Porté par Harrison Ford et Tommy Lee Jones, Le Fugitif est toujours un pur thriller tendu, qui mérite au pas de course un revisionnage.
On le sait, le passage des séries vers le grand écran est plus souvent opportuniste que porté par de grandes intentions artistiques. Ainsi, lorsque Warner Bros. a décidé, au début des années 90, d’adapter au cinéma la série Le Fugitif, grand succès des années 60, on pouvait ne pas s’attendre à grand-chose.
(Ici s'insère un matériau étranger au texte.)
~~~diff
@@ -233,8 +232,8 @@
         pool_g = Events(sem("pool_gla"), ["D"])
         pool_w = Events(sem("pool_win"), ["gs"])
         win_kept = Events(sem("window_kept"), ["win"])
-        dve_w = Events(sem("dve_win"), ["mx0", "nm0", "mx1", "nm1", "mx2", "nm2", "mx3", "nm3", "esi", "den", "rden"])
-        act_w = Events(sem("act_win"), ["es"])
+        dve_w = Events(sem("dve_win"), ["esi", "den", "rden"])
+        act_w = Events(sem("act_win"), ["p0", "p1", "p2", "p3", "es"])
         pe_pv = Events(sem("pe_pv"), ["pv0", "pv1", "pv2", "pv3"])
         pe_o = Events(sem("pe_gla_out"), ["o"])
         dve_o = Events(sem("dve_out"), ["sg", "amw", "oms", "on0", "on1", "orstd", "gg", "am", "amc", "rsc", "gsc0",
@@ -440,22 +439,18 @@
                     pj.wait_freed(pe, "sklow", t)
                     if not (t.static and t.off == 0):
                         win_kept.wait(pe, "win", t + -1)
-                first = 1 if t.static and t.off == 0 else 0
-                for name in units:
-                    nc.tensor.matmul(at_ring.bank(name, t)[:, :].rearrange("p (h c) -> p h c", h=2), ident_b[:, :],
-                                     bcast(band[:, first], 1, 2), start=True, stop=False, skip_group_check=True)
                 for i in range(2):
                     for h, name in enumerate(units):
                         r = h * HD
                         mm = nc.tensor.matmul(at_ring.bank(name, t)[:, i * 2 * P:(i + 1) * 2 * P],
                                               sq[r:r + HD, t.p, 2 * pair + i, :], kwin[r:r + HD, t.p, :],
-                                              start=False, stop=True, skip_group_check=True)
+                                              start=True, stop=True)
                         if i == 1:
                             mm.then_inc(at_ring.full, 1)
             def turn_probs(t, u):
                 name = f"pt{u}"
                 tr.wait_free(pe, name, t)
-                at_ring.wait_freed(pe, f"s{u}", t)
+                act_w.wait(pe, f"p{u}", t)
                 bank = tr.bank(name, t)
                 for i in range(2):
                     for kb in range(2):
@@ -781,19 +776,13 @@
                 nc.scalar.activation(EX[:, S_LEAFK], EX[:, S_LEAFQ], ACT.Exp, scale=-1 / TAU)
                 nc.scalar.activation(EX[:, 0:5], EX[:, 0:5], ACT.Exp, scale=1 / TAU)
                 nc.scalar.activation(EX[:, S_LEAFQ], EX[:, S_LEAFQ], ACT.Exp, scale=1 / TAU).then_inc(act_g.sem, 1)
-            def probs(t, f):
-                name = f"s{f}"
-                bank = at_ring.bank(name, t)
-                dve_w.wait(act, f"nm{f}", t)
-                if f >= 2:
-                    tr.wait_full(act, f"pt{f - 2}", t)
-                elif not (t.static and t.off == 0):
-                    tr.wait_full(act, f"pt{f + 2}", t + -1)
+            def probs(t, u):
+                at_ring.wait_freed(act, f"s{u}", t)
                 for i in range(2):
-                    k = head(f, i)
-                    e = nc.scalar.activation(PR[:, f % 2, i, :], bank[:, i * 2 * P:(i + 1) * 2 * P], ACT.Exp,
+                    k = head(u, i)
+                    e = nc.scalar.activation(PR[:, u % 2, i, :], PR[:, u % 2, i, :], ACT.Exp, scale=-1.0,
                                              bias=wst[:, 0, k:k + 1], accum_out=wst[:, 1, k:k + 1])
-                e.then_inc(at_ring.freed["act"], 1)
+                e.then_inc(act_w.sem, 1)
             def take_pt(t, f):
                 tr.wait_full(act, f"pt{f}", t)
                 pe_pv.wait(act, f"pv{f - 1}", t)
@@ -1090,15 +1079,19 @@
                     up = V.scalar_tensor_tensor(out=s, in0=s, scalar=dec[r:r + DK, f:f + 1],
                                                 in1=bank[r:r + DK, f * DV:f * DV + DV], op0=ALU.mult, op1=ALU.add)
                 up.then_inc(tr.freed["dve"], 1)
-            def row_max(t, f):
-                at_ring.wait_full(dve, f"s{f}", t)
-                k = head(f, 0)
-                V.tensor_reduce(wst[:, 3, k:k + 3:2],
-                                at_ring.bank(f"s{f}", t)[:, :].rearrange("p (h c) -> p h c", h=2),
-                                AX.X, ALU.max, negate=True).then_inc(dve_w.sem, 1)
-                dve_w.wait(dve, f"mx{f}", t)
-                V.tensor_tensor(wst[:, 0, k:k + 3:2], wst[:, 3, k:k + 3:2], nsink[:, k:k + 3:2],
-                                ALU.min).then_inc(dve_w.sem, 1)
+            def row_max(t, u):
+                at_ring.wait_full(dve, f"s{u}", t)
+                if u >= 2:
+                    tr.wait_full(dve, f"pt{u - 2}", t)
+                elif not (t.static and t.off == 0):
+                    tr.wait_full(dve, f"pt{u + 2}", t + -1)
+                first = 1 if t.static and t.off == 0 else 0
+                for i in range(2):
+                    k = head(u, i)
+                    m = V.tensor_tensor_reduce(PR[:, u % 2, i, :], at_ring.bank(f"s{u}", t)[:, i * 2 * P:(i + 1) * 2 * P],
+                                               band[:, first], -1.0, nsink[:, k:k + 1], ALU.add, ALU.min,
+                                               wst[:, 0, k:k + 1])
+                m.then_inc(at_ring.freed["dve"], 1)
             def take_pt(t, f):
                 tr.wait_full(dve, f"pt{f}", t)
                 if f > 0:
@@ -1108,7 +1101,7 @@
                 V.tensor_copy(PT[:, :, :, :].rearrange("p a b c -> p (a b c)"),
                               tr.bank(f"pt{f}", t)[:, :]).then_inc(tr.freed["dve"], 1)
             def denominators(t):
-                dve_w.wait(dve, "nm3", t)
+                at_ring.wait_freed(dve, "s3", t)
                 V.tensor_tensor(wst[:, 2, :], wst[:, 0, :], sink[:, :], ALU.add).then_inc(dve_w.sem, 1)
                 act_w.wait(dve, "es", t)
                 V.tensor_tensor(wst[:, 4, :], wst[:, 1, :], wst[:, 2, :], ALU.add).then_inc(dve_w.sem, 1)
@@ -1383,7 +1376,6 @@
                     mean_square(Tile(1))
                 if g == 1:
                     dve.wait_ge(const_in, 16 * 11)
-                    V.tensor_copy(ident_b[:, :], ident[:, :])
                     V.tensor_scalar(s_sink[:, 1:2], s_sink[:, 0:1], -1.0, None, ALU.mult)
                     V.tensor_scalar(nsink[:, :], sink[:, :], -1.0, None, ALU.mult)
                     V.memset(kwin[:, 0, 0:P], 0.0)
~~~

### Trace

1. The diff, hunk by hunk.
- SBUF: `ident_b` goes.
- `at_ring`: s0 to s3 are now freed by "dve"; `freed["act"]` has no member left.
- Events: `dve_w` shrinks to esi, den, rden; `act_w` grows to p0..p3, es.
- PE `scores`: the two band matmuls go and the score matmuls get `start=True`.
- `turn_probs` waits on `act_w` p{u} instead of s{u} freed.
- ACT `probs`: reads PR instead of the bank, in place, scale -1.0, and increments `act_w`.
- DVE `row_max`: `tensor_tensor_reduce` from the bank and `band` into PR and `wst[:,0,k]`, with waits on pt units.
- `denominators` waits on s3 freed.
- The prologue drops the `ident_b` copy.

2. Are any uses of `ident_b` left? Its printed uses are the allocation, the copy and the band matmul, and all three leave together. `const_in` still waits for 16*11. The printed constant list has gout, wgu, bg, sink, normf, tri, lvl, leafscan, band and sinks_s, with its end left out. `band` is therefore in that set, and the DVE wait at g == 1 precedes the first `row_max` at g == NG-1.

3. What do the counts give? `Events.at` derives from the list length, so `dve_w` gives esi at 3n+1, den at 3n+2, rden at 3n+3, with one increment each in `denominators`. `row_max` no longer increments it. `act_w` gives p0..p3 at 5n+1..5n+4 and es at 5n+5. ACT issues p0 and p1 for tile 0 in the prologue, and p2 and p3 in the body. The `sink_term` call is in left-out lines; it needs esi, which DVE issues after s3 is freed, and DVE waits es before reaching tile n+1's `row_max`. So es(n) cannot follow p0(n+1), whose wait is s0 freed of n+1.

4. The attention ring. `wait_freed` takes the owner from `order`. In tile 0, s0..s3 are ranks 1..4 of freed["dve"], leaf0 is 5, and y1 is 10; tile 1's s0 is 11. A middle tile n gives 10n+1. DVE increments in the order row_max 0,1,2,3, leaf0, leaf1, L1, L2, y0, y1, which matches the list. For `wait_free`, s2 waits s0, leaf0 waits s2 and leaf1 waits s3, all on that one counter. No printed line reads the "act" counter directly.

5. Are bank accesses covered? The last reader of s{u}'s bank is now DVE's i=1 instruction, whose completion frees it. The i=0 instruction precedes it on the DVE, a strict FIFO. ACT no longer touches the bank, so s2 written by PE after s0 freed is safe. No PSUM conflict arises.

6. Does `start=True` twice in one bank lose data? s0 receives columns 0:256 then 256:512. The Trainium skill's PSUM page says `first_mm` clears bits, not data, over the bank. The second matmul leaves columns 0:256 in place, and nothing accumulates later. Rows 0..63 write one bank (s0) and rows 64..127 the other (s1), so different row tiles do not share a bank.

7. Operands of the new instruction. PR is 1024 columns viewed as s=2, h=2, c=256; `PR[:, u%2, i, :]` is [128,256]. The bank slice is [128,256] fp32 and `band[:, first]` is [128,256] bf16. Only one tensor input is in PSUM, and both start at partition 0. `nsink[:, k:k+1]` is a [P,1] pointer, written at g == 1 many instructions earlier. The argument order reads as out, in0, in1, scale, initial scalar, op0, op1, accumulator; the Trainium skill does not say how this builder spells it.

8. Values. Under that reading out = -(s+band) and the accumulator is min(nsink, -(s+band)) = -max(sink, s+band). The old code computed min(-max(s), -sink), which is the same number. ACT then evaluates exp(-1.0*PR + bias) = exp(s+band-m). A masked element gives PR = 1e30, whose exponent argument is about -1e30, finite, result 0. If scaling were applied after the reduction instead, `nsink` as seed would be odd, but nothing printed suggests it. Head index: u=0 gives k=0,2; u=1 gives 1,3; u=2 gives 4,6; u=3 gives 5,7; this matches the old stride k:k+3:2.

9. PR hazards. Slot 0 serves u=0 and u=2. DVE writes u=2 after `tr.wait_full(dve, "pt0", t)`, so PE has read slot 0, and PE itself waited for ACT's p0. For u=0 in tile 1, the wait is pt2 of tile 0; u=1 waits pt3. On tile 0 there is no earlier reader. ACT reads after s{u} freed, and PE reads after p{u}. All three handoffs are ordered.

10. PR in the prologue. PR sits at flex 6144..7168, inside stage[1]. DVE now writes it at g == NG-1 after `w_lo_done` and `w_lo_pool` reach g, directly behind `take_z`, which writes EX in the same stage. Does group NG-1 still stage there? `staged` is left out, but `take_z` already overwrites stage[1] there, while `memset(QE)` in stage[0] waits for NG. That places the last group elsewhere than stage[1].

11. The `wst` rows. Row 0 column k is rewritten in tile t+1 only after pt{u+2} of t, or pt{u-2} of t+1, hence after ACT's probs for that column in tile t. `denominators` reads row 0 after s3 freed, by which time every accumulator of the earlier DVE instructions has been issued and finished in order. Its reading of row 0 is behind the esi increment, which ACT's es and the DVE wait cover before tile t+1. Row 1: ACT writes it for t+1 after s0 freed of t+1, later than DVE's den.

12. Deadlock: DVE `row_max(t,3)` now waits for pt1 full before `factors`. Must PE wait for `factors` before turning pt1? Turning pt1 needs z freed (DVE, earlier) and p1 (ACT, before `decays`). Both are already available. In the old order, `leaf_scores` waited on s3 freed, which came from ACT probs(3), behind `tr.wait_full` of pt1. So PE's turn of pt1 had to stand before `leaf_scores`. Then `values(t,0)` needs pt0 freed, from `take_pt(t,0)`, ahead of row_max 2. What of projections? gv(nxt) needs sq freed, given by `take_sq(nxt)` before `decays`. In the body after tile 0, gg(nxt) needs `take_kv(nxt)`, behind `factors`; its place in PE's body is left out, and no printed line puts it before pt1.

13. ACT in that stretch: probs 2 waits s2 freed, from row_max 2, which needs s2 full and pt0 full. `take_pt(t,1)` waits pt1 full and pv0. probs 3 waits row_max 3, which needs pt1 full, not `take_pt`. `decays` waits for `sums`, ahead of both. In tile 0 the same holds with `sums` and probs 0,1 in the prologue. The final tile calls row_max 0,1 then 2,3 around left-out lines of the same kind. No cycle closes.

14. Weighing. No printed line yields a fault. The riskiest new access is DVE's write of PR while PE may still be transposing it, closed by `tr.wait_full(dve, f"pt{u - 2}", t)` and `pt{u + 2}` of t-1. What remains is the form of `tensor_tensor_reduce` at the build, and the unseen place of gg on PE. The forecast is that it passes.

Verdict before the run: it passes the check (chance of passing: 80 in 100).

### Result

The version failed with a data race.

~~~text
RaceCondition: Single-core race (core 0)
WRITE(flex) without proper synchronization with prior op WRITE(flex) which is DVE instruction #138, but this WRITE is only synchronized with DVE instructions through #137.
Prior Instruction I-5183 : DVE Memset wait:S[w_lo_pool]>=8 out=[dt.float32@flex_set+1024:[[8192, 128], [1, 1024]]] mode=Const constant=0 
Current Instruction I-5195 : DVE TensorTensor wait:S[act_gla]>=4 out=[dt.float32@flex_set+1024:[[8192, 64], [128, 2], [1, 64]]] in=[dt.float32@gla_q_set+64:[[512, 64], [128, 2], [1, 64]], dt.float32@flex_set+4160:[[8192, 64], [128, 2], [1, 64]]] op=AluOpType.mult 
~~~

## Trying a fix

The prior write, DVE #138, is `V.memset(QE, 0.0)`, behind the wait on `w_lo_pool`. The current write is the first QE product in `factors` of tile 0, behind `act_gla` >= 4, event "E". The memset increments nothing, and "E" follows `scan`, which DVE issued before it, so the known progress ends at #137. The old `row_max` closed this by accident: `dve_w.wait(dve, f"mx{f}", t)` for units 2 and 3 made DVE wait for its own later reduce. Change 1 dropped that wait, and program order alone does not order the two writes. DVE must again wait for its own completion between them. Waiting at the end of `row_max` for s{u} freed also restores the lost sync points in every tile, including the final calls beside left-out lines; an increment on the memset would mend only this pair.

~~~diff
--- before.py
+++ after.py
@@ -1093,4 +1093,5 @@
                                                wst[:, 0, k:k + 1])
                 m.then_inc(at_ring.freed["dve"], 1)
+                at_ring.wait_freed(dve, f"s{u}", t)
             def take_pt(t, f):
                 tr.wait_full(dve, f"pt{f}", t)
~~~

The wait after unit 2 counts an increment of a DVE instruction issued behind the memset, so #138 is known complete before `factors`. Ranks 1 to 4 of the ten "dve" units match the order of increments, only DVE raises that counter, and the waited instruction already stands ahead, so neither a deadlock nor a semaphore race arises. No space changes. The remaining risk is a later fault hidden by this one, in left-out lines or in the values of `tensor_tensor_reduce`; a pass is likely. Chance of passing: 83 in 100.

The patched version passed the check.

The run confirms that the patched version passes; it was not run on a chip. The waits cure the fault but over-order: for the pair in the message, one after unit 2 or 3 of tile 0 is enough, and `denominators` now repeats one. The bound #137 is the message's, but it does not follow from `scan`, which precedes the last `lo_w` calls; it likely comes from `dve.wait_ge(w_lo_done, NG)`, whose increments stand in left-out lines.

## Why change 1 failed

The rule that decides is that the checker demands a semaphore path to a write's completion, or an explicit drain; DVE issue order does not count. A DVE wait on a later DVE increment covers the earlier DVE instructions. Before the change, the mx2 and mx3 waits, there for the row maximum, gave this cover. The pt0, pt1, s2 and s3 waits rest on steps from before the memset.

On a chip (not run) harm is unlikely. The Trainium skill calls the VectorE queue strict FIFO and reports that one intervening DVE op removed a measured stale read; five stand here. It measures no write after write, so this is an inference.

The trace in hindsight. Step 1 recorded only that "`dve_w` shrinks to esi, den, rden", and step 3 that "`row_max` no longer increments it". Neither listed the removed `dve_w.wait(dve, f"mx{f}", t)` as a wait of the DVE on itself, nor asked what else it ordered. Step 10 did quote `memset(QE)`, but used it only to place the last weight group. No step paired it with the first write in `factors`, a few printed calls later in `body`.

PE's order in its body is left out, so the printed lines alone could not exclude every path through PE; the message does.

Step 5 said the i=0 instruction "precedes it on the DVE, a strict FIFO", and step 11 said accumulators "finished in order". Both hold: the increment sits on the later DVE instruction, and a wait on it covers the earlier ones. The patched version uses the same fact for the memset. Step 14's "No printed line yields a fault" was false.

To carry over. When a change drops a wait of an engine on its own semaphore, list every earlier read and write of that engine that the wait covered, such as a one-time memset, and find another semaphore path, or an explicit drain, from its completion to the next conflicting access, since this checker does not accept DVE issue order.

Pourtant, en plus d’avoir été un sacré carton au box-office lors de sa sortie en 1993, Le Fugitif s’est mine de rien imposé comme un film culte, qui a d’ailleurs permis dans son sillage de rasseoir le charisme d’Harrison Ford (alors en perte de vitesse depuis la sortie d’Indiana Jones et la dernière croisade en 1989). Mais plus généralement, le film d’Andrew Davis confère une satisfaction rare au revisionnage, celle d’assister à un projet donnant en permanence l’impression que les astres se sont alignés.
Jugé coupable
Simple et efficace, le scénario du Fugitif reprend la trame de la série. Le Dr Richard Kimble (Ford) est accusé à tort du meurtre de sa femme, qu’il sait commis par un homme manchot. Sur ce maigre indice, le condamné à mort parvient à s’échapper et à fuir les autorités, tout en espérant trouver le véritable coupable. À partir de ce pitch épuré, on pense immédiatement à certains classiques du thriller, à commencer par La Mort aux trousses d’Alfred Hitchcock.
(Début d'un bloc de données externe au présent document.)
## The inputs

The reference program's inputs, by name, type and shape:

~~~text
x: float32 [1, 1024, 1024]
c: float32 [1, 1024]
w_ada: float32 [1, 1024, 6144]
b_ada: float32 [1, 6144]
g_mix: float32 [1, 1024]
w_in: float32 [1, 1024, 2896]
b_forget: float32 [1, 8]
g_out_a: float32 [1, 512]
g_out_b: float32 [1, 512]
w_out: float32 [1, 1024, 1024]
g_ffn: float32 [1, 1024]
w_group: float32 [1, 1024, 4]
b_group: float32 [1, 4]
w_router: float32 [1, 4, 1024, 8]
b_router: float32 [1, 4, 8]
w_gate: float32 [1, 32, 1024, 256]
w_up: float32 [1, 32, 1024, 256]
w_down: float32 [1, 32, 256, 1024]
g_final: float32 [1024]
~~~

Or, la référence est assumée par Andrew Davis dès la scène d’évasion de Kimble, dont le bus pénitencier se renverse sur une voie ferrée. Un travelling suit Harrison Ford essayer d’échapper à la locomotive qui fonce sur lui, dans une composition qui n’est pas sans rappeler la poursuite entre Cary Grant et le biplan dans le chef-d’œuvre d’Hitchcock.
Cependant, le réalisateur de Piège en haute mer n’hésite pas à agrémenter sa séquence d’un petit ajout malin : étant donné qu’il est menotté aux mains et aux pieds, Kimble ne peut fuir qu’à une certaine vitesse, augmentant de facto la tension de la scène.
Tommy Lee Jones, juste parfait
À vrai dire, ce plan reflète à lui seul la grande réussite du long-métrage, qui sait se reposer avec déférence sur l’Âge d’or d’Hollywood pour se réinventer derrière. Malgré la sobriété apparente de sa mise en scène, Le Fugitif est porté par une certaine idée de la démesure : celle de vouloir aller au-delà de ses modèles.
À ce titre, il est intéressant d’analyser certains des effets de style chéris par Davis, à commencer par sa gestion du montage alterné, qui mixe dès l’ouverture du film l’arrestation de Kimble et le souvenir qu’il se construit du meurtre de sa femme. La rythmique violente de cet entrelacement façonne un aspect anxiogène, mettant en avant à la fois le traumatisme du protagoniste et l’enquête précipitée contre lui.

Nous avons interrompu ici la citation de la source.